Although the work was done quickly and without fanfare, it was a highly exciting operation. First a two or three hundred pound bull-calf can be a handful, itself. A kick could knock a man down or break a leg, but the real excitement was provided by the mothers. As soon as the rope tightened on a calf’s neck, it would start bawling for it’s mother and she would generally come running. A twelve hundred pound cow with daggers on her head can be a formidable foe for anyone. Many a hand was saved a bad goring by a quick brander and many a cow wore a brand on her nose. The experienced riders could tell which cows were dangerous from the past history or by their actions and these all received special attention. All the mean ones were named and identified year after year as the men warned each other about this cow or that one. The men had an interesting sense of humor and would name the various cows after the local or contemporary famous characters they knew. Once a cow was accredited a name, she was remembered for her past actions and would be recognized wherever she was as a bad actor.

Besides the cows having personalities, so did the horses—only more so. Many times a horse would develop a habit of bucking each morning. Working around the stock with a large number of hands, at least one hand would get dumped most every day. Some would buck so hard that no one would ride the horse. Occasionally a horse would develop other mean streaks, such as bucking, biting, or striking at a thrown rider. Every once in awhile, a rider would get hurt real badly as a result. Then there was always a possibility of an accident with the equipment. A broken rope or cinch would always be a minor catastrophe. One time, Father wrapped his little finger in the rope when the took his dally and took off the end of his finger off. He couldn’t get the smashed end of the finger out of his glove so he could continue working.

After the round-up was over or maybe even before, the threshing had to start. The grain would be cut with a binder when it was the right degree of ripeness. The grain sheaths would be stacked (or placed in small groups with each sheath on it’s butt end so the grain would dry). After it was thoroughly dry, the sheaths would be placed on hay racks on wagons with the grain end in so the grain would not be knocked off and hauled by teams to a central point where it would be stacked in rectangular stacks. The stacks would be pointed on top to shed water which often came at this time of year. Hopefully, before the snow came, the threshers would be towed in by the old iron wheel tractor and threshing would begin. Since grain was a minor product on the ranch, this was only a two or three day job. And it left a huge stack of straw for small boys to play in, till Dad stopped me. The grain on our ranch would be wormed out of the thresher into an open wagon and hauled to the grainary. On our ranch there was no grainary so the older boys would move back into the kitchen and the grain would be put into the old bunk house. Barley and oats were the only grains that would grow in that high country.

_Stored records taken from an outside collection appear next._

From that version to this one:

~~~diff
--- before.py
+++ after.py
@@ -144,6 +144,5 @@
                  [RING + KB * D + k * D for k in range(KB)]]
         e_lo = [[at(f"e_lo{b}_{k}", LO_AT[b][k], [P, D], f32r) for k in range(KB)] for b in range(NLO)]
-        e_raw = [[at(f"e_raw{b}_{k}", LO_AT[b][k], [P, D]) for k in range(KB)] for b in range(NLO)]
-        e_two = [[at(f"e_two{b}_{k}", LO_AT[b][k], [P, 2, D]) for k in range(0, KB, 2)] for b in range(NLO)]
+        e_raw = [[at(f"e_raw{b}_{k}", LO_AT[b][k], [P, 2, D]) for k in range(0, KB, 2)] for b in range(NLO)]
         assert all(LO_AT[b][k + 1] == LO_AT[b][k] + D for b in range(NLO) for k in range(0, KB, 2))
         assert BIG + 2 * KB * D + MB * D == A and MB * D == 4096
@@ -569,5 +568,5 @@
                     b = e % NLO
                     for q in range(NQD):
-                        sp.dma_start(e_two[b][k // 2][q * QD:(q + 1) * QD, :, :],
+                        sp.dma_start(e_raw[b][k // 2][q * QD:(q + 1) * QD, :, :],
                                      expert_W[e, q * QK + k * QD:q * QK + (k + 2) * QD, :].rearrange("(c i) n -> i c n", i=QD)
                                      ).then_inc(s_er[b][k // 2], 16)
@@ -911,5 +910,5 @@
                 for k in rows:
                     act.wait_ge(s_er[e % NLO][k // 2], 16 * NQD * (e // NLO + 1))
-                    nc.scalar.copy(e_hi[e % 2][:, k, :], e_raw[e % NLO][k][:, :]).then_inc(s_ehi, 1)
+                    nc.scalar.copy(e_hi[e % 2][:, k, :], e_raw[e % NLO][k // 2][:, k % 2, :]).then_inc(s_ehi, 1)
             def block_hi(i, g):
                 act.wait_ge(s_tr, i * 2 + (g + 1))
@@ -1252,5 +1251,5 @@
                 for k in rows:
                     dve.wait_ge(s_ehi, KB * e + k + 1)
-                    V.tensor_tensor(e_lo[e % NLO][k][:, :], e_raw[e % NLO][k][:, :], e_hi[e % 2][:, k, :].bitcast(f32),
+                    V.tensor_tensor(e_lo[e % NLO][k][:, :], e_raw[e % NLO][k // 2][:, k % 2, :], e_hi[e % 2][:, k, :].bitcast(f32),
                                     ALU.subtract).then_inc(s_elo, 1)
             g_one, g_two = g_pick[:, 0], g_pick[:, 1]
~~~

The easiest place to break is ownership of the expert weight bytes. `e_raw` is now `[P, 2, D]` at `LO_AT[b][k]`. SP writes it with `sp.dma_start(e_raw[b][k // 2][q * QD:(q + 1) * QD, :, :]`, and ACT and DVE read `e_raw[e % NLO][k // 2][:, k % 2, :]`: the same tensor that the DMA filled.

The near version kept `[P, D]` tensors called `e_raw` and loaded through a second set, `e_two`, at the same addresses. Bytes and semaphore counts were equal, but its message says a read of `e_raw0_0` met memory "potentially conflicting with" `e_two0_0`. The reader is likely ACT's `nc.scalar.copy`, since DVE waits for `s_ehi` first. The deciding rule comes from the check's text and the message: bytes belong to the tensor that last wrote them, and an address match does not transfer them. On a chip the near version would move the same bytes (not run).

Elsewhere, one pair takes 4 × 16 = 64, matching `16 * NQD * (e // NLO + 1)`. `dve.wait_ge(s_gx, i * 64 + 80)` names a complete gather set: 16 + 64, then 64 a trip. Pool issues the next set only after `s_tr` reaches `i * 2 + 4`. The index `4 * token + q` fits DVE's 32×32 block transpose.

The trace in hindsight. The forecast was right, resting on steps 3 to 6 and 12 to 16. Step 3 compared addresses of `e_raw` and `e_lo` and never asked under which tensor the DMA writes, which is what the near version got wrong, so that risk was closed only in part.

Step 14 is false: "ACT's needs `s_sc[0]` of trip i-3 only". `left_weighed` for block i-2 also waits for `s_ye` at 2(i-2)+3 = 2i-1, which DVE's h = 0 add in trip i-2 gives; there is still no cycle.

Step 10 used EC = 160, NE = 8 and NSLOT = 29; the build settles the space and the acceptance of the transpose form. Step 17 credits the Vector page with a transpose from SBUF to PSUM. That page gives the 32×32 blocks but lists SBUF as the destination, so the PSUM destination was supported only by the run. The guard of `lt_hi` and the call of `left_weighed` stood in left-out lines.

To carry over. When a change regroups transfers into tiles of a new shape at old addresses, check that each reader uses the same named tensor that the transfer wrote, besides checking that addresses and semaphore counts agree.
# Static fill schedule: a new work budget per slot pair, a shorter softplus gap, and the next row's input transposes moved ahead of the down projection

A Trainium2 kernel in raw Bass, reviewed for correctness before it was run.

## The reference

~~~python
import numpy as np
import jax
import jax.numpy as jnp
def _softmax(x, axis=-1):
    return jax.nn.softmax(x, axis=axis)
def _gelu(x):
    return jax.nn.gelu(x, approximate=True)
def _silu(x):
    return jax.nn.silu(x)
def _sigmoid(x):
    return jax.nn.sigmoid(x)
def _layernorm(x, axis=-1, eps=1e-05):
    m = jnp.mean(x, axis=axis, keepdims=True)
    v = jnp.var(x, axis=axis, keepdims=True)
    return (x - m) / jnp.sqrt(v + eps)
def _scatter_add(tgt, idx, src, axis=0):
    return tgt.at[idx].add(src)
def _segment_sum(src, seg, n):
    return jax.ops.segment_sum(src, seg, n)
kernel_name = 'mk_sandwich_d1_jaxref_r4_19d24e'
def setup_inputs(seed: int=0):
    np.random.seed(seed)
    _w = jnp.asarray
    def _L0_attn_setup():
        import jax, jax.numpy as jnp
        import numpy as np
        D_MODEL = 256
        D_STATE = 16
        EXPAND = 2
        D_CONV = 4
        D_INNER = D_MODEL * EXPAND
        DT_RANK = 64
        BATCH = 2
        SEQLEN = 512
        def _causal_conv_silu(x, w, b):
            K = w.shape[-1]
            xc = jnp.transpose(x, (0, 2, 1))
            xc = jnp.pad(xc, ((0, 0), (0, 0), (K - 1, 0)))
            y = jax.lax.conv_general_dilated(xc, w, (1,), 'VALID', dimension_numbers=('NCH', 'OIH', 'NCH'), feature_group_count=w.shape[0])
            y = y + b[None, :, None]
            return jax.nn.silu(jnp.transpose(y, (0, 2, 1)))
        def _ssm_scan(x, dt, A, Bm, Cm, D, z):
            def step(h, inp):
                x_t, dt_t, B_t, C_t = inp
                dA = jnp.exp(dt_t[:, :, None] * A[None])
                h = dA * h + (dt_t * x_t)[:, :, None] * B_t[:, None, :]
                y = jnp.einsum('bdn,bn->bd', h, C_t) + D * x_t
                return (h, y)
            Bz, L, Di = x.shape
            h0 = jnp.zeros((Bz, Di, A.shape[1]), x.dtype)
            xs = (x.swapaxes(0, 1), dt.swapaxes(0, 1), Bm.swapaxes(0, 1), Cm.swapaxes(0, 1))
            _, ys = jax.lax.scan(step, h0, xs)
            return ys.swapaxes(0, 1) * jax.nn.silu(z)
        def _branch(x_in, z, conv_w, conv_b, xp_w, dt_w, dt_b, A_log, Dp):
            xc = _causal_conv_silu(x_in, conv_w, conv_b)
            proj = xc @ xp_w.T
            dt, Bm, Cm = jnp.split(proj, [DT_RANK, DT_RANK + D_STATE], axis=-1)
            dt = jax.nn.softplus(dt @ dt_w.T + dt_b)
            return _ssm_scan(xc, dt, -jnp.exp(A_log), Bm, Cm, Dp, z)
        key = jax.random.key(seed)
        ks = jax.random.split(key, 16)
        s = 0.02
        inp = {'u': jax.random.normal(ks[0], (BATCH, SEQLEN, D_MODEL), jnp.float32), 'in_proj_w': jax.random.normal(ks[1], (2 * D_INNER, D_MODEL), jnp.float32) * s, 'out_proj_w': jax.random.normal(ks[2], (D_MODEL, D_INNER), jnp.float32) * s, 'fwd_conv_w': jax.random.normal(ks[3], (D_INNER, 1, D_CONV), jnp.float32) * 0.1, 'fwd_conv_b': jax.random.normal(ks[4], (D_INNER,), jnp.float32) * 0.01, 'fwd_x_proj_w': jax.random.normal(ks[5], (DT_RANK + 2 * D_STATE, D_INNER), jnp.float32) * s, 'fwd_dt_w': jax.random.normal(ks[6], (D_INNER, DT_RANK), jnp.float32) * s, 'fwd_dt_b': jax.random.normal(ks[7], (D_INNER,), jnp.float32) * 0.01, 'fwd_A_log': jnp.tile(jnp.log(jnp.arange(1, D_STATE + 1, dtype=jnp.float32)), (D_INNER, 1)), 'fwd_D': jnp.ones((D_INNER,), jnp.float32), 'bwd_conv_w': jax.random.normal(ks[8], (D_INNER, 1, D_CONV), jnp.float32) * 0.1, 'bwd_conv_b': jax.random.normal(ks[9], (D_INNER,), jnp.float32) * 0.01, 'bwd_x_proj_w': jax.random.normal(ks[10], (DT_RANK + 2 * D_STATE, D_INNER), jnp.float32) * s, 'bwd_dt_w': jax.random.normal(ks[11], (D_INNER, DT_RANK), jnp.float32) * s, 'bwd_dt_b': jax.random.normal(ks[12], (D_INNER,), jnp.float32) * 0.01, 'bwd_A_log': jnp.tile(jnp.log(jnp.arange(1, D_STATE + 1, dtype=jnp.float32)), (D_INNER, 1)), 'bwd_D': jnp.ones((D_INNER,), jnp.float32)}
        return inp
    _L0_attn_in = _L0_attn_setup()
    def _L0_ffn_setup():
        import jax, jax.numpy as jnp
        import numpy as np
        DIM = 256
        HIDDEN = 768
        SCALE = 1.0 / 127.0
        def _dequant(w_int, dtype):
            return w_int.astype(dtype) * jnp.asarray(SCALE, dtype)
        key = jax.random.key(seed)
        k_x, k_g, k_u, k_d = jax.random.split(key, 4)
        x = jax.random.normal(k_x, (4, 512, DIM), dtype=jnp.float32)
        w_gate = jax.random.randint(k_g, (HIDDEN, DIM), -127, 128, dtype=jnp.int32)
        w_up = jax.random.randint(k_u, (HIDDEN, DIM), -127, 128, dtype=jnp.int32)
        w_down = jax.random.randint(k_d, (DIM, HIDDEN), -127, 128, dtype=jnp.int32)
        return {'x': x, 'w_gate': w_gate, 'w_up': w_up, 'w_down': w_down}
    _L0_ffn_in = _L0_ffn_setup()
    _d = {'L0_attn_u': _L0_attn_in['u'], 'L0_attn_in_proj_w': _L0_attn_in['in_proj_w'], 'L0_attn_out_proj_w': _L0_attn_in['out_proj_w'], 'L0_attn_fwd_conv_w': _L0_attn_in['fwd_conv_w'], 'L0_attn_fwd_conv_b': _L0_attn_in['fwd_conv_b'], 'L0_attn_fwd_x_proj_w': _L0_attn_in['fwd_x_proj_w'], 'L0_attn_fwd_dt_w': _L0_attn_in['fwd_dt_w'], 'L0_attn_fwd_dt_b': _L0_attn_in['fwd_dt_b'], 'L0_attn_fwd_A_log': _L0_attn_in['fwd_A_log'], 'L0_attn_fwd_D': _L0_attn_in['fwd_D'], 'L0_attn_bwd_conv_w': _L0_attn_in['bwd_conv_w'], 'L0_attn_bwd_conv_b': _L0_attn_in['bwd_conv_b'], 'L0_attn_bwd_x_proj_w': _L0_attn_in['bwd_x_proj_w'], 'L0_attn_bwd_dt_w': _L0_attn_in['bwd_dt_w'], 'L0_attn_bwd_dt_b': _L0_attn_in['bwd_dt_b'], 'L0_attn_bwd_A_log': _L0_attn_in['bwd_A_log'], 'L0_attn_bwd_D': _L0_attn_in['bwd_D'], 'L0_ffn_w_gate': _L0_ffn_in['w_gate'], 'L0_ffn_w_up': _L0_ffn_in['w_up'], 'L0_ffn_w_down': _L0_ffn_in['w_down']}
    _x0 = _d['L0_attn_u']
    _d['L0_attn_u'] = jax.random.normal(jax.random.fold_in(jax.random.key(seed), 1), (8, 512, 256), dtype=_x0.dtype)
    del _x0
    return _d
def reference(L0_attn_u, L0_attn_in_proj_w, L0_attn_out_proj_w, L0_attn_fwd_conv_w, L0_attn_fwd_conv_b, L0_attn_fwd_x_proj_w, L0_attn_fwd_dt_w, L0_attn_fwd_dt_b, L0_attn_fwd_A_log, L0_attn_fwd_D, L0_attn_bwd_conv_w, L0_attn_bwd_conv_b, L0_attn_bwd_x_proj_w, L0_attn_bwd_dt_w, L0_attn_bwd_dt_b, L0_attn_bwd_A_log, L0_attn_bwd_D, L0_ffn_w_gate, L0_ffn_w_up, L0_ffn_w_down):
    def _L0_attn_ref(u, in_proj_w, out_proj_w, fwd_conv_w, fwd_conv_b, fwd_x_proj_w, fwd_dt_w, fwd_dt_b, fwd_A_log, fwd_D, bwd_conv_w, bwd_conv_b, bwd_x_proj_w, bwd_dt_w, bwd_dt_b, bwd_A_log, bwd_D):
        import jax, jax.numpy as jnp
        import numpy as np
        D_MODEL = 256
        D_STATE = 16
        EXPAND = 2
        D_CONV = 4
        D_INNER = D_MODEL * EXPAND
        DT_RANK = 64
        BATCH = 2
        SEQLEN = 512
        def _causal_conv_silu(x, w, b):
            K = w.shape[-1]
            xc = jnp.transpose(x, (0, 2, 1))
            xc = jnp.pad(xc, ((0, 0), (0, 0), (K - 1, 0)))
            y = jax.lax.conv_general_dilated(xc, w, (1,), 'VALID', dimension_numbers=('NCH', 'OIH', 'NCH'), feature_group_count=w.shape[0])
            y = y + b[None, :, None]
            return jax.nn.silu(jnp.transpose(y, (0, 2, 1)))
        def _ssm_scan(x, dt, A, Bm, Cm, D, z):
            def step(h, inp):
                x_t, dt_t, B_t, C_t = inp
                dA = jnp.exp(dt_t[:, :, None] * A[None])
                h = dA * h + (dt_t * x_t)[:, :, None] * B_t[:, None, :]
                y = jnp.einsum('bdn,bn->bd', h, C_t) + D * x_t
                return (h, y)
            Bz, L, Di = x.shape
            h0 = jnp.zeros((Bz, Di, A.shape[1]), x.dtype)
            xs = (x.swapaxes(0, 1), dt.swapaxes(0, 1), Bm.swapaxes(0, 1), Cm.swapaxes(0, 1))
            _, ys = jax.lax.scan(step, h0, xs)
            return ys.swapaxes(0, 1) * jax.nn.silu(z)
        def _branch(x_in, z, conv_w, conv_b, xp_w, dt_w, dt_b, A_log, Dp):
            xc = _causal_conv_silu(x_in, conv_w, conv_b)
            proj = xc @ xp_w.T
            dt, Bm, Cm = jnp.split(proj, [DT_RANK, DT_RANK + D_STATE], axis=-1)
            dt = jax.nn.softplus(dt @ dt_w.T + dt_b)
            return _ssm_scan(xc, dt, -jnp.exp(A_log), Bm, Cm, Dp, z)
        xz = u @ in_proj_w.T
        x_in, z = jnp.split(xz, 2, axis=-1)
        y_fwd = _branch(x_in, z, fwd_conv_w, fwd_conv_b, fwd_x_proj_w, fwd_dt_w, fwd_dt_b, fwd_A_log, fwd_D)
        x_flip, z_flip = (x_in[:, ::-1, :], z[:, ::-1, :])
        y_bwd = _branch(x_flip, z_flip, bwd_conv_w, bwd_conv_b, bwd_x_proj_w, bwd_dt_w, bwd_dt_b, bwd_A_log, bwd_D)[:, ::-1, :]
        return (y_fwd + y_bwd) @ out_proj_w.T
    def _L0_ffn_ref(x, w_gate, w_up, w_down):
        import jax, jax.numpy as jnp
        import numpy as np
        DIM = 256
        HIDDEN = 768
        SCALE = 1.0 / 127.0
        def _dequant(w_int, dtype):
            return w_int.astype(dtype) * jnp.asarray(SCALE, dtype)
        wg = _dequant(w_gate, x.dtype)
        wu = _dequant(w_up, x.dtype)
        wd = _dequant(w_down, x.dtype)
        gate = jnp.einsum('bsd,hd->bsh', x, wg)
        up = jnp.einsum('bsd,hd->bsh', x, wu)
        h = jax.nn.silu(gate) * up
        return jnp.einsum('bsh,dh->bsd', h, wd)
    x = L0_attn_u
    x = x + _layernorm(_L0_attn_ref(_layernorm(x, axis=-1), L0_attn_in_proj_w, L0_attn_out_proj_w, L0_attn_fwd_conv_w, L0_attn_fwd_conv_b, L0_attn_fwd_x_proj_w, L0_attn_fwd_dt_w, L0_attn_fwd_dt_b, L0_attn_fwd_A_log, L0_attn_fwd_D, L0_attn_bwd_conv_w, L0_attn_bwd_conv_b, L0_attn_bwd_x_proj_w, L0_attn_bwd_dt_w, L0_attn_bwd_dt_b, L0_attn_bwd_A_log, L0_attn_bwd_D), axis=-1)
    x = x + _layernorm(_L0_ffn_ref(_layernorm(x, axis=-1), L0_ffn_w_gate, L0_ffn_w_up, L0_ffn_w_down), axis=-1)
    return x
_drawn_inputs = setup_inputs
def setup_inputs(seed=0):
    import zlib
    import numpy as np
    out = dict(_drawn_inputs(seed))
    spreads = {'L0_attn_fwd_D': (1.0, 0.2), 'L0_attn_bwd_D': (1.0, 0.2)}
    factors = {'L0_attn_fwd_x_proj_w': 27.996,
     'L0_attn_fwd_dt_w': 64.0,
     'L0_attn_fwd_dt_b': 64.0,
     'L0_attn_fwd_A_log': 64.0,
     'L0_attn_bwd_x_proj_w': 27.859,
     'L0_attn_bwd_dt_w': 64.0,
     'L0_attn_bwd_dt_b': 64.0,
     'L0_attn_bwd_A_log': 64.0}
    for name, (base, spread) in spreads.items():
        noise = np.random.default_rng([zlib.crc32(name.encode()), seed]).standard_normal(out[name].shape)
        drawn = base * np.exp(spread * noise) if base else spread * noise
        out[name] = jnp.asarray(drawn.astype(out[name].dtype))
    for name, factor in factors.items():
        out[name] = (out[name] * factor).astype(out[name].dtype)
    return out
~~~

Before winter set in, several trips had to be made to Almy for coal and to Evanston for the winter supplies. These were two day trips—one day for going and one day for loading and returning home.

The teams knew the way home and generally it left the driver with nothing much to do. Sometimes they would carry a rifle in hopes of getting a shot at a passing coyote or maybe a deer, but more often a few sage hens. A rifle would make a mess of a chicken if it was shot in the body. So it became a matter of pride and shooting prowess for shooting sage hens only in the head. And sage hens were a delightful change from beef and mutton.